LIMITATIONS: Prism 4.0 will only compare columns (within rows) for the post-hoc tests. To do post-hoc tests within a column (across rows), you’ll need to reformat your data table (more about that below).

**Results:**

You should now see the tabular results (shown below) of the analysis selected. Note that for the data on spine density (given in the Wiki), there is a significant main effect of treatment (F(1,16) = 40..65, p<.0001), age (F(1,16) = 5.04, p<.05) and a significant interaction between these two variables (F (1,16) =6.782, p<.02).

**Interpreting two-way ANOVAs:**

Main effects: these are calculated by collapsing across levels of one variable and then evaluating group differences between levels of the other variable. They should be reported as “ a significant main effect of XX…”, as written above. In the case of comparing spine density in 2 treatment groups across 2 ages, a significant main effect of age does not mean that both treatment groups experience a significant effect of age. That is, a main effect of age could be the results of: a significant effect of age in only one group, a significant effect of age in one group with a nonsignificant trend in the same direction for the other group, OR a significant effect of age in both groups. Because the main effects don’t provide details about individual group differences, it is best not to state anything about the direction of group differences when reporting main effects. Further details require information from the Posthoc tests.

Interaction: The interaction term means that the effect of one factor depends on the other factor. Again, the post-hoc tests will help you interpret this interaction.

**Posthoc tests:** The results of the posthoc tests are reported at the bottom of the ANOVA results page. In the present example, they reveal that prenatal cocaine exposure results in a significant reduction in spine density that is evident at both 4 and 12 weeks of age (4 wks: t=2.67, p<.05; 12 wks: t=6.35, p<.001).

As shown above, the posthocs done in Prism 4.0 only compare group differences between columns (in this case, between treatment groups). Since we would also want to know if there is a significant effect of the other factor (e.g., age) within each treatment group, we need to reformat the data table so that columns represent different ages, rows represent different treatment groups (Note: Prism 6.0 allows the user to do all relevant posthocs without reformatting the data).

**Transposing the data: **

Go to the data table you want to transpose. Select “NEW”>”duplicate current sheet”.

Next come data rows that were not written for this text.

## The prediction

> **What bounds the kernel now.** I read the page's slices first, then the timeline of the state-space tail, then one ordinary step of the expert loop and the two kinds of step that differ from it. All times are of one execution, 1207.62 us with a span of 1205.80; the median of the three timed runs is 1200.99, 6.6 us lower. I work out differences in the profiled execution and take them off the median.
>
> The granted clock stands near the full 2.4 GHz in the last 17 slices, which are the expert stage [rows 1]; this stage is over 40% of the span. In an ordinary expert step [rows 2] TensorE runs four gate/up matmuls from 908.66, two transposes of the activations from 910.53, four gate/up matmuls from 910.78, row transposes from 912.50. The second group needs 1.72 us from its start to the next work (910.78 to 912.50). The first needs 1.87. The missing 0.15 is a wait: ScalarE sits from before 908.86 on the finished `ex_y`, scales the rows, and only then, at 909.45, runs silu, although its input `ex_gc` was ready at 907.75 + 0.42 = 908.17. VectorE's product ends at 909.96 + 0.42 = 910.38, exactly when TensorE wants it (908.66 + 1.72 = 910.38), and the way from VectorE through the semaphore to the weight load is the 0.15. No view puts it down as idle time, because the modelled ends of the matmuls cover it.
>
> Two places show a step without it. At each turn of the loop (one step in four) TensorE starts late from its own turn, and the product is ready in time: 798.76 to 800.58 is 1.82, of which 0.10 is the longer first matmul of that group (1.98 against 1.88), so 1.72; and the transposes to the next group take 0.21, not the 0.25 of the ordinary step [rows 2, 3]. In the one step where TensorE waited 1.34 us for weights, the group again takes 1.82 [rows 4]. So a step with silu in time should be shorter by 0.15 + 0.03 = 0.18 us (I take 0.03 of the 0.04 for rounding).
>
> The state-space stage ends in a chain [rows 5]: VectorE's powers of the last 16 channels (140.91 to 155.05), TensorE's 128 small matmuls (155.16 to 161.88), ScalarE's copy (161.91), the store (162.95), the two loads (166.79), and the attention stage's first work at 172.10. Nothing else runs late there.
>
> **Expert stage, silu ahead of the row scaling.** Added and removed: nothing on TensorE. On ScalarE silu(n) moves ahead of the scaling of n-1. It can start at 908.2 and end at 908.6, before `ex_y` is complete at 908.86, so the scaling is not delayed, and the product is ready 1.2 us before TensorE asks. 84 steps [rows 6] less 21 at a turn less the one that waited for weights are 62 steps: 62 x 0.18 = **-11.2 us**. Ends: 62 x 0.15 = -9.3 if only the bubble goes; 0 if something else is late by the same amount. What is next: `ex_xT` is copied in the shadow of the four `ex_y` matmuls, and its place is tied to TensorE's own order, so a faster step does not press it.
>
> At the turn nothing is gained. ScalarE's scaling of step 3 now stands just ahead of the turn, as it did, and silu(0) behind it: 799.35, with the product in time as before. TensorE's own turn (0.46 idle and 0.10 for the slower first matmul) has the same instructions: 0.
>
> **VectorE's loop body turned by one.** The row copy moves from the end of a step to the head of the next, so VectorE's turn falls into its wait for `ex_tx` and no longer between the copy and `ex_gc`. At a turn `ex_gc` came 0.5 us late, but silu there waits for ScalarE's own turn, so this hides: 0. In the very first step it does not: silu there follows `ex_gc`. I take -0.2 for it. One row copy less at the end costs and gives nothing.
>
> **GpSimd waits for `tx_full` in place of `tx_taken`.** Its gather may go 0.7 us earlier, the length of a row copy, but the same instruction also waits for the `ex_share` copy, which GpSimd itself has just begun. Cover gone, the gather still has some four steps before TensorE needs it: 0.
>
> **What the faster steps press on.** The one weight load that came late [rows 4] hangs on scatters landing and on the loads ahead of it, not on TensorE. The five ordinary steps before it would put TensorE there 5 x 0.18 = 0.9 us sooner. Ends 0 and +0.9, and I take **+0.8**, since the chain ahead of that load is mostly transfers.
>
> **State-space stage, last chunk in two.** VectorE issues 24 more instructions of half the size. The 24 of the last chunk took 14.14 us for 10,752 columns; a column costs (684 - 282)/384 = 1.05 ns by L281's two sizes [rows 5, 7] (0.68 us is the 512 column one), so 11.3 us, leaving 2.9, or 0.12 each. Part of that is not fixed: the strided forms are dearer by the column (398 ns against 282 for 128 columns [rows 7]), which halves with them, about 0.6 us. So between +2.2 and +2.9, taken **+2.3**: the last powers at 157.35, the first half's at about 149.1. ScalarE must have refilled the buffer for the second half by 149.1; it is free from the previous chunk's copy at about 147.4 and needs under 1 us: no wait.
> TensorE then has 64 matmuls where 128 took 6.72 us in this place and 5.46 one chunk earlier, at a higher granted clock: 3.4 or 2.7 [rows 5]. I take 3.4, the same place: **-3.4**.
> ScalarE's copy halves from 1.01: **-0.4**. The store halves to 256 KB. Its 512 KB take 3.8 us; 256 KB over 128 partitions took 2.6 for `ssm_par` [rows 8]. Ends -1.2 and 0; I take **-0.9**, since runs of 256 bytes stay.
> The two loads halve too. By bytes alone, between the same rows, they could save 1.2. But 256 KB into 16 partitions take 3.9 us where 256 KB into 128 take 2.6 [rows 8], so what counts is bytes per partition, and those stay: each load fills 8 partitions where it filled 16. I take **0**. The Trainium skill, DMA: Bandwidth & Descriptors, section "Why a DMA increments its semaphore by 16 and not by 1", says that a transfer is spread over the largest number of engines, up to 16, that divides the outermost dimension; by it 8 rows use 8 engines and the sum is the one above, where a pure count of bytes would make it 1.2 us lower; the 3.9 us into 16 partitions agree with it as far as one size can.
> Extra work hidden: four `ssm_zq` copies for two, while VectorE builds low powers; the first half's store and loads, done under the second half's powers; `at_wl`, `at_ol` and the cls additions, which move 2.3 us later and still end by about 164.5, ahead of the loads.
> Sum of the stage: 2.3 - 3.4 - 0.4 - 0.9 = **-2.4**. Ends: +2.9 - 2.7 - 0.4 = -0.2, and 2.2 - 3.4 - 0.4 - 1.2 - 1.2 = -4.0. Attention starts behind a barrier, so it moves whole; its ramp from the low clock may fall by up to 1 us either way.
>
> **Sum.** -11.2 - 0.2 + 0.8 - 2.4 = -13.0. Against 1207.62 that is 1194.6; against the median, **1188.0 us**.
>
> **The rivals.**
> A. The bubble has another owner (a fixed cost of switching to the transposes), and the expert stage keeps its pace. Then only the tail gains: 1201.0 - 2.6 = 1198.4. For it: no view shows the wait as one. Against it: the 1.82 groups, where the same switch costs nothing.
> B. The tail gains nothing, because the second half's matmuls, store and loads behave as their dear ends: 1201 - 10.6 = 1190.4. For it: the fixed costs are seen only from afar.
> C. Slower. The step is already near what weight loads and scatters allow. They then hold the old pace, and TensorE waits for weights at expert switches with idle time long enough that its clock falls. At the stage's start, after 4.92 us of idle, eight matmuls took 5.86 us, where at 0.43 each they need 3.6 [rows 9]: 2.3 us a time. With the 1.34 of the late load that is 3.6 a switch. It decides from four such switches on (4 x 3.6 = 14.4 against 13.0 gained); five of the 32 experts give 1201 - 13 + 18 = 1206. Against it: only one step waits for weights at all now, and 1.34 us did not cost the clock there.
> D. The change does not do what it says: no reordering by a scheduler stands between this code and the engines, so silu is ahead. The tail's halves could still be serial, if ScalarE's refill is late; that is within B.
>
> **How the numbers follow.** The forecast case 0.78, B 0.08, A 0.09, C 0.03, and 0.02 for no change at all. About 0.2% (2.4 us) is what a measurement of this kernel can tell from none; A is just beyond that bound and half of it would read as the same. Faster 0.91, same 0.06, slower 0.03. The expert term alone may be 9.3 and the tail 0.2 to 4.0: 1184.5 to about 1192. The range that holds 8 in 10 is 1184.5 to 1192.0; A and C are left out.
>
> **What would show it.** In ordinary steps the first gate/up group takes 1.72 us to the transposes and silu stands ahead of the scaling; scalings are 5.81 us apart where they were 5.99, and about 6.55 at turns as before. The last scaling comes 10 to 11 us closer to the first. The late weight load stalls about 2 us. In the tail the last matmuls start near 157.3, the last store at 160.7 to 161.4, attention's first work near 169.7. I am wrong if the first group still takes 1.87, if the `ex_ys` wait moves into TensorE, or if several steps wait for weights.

From that new sheet, select “ANALYZE”>”Data manipulation “>Transpose X and Y

- From the Parameters page, select: X values in transposed table = Column titles
- Column titles in transposed = X values

This makes a new sheet of the transposed data in the RESULTS folder. To get this into a data table that can be analyzed:

- Copy all of the columns from the transposed results
- Go to the “Copy of” data table that you created, and paste the copied data
- CHECK THE NUMBERS and labels!; Rename Data table appropriately

Now, if you analyze that data table with a 2-way ANOVA (make sure your labels for Columns and Rows for ANOVA Parameters are correct for this transformed data), you should get the other set of Posthocs at the bottom of the Results page (all main effects will be the same):

## Exporting Data/Graphs from Prism

Prism saves files in the .pzf format, which is meaningless to anything but Prism

There are several ways to get your files to a readable format elsewhere

Click on a data table or results tab, go to

**File -> Export**to export the data as a .txt fileClick on a graph, go to

**File -> Export**to export the graph image as a PDF or TIF or other image format- Highlight the data you want and copy it into word or excel
- From any graph, copy and then paste into another document
- On macs, use command-shift-4 to take a screen shot. This turns your mouse into a cross hair. Click and drag to create a box around the area you want to capture, then release to take the shot. The image should appear on the desktop as a .png file, which is readable by most programs. If you capture your stats in this way, you won’t be able to edit them, but you can see the values you need.